Smaller theaters have reason for concern.
At the end of the beloved 1939 film The Wizard of Oz, Dorothy famously says to her Auntie Em, “There’s no place like home!” It’s one of the best known quotes from one of the happiest of happy endings to ever come to movie theaters.
But there was much more going on behind the scenes than just Munchkinland. The year before the film was released movie studios and the government clashed when the government enjoined certain of the studios’ most lucrative distribution and licensing practices. Alleging a breach of antitrust law, the government pursued five large companies which produced films, distributed films, and played their films in their own theaters. The companies were then called Paramount Pictures, Inc., Loew’s, Inc., Radio-Keith-Orpheum Corp., Warner Bros. Pictures, Inc., and Twentieth Century-Fox Film Corp.
In a case that would be led by Tom C. Clark, who served in President Roosevelt’s Department of Justice and then as President Truman’s Attorney General in 1945, the government charged that the vertical combination of producing, distributing, and exhibiting movies violated Sections 1 and 2 of the Sherman Antitrust Act.
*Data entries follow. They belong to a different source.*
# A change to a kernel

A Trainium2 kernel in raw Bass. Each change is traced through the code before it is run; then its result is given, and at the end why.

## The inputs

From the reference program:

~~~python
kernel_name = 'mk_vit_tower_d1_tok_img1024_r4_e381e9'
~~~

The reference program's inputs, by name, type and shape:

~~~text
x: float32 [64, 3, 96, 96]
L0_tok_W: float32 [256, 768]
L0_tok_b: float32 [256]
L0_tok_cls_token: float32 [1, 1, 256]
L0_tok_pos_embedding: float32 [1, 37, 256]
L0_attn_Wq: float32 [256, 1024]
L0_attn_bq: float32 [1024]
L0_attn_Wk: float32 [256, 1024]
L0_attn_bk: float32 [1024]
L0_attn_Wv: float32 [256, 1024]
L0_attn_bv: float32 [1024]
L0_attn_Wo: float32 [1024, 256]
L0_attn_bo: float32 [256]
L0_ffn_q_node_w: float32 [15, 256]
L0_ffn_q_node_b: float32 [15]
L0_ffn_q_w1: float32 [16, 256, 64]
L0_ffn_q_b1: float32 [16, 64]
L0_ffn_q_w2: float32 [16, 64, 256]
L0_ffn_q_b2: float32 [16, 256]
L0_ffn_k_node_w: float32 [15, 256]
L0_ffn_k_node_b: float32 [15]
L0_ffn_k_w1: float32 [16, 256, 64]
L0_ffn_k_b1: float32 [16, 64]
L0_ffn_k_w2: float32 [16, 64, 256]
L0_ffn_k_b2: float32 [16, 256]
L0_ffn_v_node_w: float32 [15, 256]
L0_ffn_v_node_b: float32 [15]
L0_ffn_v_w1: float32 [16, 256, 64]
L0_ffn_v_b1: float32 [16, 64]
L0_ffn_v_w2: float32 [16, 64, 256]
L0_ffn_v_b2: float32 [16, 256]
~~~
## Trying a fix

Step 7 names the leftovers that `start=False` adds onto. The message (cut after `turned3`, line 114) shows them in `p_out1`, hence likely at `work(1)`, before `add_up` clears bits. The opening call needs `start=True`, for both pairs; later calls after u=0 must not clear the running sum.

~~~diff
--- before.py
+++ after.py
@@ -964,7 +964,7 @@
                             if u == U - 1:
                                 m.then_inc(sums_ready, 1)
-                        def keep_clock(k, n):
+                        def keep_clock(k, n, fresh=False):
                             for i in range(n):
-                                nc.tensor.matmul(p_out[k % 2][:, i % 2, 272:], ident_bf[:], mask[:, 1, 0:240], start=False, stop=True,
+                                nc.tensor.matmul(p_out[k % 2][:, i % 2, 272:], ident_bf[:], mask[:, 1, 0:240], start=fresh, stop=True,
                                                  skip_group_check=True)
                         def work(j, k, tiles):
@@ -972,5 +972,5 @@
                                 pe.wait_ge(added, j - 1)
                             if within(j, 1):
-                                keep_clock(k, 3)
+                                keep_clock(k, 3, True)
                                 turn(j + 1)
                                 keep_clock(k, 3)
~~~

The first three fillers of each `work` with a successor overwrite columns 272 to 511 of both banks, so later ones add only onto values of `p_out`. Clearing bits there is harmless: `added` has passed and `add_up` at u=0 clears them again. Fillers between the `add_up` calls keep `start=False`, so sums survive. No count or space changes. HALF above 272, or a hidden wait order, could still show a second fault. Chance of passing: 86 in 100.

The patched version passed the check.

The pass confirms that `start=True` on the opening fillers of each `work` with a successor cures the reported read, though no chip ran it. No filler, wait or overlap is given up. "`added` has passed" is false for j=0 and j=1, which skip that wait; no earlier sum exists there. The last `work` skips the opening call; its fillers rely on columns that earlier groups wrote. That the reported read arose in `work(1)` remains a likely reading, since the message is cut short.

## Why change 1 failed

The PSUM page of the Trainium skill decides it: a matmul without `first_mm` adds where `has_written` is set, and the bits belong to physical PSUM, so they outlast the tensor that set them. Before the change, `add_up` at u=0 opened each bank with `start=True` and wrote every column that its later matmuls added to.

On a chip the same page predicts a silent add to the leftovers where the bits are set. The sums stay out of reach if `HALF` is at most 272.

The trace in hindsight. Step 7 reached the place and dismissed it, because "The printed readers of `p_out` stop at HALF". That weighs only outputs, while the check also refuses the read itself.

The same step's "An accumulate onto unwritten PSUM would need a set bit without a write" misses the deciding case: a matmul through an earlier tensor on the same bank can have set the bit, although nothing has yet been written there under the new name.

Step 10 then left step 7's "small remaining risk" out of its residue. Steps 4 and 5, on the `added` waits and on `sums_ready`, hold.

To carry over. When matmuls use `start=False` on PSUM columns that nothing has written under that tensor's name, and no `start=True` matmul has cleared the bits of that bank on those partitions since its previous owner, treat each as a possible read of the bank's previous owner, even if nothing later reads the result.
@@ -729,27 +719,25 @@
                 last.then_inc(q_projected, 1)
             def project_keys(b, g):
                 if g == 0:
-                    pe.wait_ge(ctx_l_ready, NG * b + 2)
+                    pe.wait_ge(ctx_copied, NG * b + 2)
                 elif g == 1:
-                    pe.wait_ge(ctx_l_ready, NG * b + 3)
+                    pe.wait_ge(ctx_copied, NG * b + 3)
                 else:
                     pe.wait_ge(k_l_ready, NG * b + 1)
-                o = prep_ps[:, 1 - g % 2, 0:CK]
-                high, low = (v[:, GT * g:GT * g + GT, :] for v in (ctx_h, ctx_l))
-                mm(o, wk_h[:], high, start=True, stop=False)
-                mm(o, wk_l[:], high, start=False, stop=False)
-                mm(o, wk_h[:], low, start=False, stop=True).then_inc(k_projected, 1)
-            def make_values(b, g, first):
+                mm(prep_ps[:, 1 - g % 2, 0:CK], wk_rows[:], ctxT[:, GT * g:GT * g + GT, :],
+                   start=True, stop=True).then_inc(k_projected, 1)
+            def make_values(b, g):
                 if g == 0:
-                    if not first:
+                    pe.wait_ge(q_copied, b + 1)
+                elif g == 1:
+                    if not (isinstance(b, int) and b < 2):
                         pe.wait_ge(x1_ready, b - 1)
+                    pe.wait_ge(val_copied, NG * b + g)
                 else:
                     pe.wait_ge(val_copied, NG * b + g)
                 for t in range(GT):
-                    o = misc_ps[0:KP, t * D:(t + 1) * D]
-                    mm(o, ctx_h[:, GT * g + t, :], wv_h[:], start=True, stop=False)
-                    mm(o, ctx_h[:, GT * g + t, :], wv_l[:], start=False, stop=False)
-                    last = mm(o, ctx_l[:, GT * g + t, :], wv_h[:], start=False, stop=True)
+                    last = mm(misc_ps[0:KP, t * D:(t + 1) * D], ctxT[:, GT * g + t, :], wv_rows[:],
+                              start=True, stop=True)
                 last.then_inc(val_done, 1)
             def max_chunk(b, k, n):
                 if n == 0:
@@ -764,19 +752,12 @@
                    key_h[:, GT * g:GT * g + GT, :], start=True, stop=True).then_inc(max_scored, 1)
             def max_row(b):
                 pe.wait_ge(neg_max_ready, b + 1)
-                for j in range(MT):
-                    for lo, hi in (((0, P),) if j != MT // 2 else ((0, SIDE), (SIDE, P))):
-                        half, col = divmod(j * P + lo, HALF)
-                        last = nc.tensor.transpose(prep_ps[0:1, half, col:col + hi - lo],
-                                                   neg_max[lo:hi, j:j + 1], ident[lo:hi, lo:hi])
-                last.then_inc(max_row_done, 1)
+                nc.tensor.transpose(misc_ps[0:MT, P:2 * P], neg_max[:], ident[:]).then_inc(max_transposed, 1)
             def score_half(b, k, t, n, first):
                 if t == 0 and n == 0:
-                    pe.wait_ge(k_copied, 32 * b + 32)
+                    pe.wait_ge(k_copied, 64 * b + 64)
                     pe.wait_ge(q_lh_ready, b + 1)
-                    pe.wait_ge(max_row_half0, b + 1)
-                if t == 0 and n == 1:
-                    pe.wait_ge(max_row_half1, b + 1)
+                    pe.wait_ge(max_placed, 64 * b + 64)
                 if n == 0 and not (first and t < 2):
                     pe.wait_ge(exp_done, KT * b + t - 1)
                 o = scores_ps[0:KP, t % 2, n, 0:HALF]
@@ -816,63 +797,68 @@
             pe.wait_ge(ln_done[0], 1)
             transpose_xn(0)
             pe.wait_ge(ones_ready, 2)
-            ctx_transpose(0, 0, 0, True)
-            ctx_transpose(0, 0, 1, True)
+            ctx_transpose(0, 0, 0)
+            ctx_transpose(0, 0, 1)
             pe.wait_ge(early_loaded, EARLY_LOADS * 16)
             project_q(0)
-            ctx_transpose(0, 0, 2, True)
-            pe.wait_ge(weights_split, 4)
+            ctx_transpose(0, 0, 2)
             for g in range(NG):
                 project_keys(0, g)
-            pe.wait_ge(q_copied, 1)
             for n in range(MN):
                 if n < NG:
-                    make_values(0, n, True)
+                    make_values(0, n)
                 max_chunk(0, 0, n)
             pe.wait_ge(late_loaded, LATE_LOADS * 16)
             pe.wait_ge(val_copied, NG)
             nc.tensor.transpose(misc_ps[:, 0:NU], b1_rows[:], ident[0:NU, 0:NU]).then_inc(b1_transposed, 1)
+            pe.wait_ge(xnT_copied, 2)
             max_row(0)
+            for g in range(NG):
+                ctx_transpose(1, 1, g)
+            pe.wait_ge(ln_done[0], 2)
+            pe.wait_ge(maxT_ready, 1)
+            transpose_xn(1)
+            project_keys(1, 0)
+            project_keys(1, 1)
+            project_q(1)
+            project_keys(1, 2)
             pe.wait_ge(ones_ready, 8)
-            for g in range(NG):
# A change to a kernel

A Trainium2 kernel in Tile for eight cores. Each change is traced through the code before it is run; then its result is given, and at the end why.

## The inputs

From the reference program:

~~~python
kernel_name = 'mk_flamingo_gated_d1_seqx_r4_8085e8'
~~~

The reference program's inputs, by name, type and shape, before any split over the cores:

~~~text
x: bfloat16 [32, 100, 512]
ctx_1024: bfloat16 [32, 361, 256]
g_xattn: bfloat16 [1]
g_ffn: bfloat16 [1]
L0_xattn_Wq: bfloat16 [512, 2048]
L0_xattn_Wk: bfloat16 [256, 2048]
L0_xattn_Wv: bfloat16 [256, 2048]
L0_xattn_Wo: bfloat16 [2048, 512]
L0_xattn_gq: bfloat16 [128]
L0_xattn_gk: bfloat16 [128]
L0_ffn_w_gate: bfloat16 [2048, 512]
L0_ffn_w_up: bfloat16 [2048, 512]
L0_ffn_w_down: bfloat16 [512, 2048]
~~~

Each company had entered into various contracts with theaters which unreasonably restrained and monopolized trade, the government said.
In an unhappy ending for the studios, their litigation over these practices culminated in a 1948 decision against them written by Associate Supreme Court Justice William O. Douglas (United States v. Paramount, 334 U.S. 131 ”. “[T]he aim of the conspiracy was exclusionary, i.e. it was designed to strengthen [the studios’] hold on the exhibition field. In other words, the conspiracy had monopoly in exhibition for one of its goals …,” Justice Douglas found.
After this decision the Antitrust Division and the studios entered into a set of consent decrees, known as the “Paramount Decrees.” The decrees substantially altered the way studios conducted business, requiring them to separate their distribution operations from their theatrical exhibition operations and sell off their theaters. They also agreed to end a number of other practices, including block booking (bundling multiple films into one theater license), circuit dealing (entering into one license that covered all theaters in a theater circuit), resale price maintenance (setting minimum prices on movie tickets), and granting over-broad clearances (exclusive film licenses for specific geographic areas).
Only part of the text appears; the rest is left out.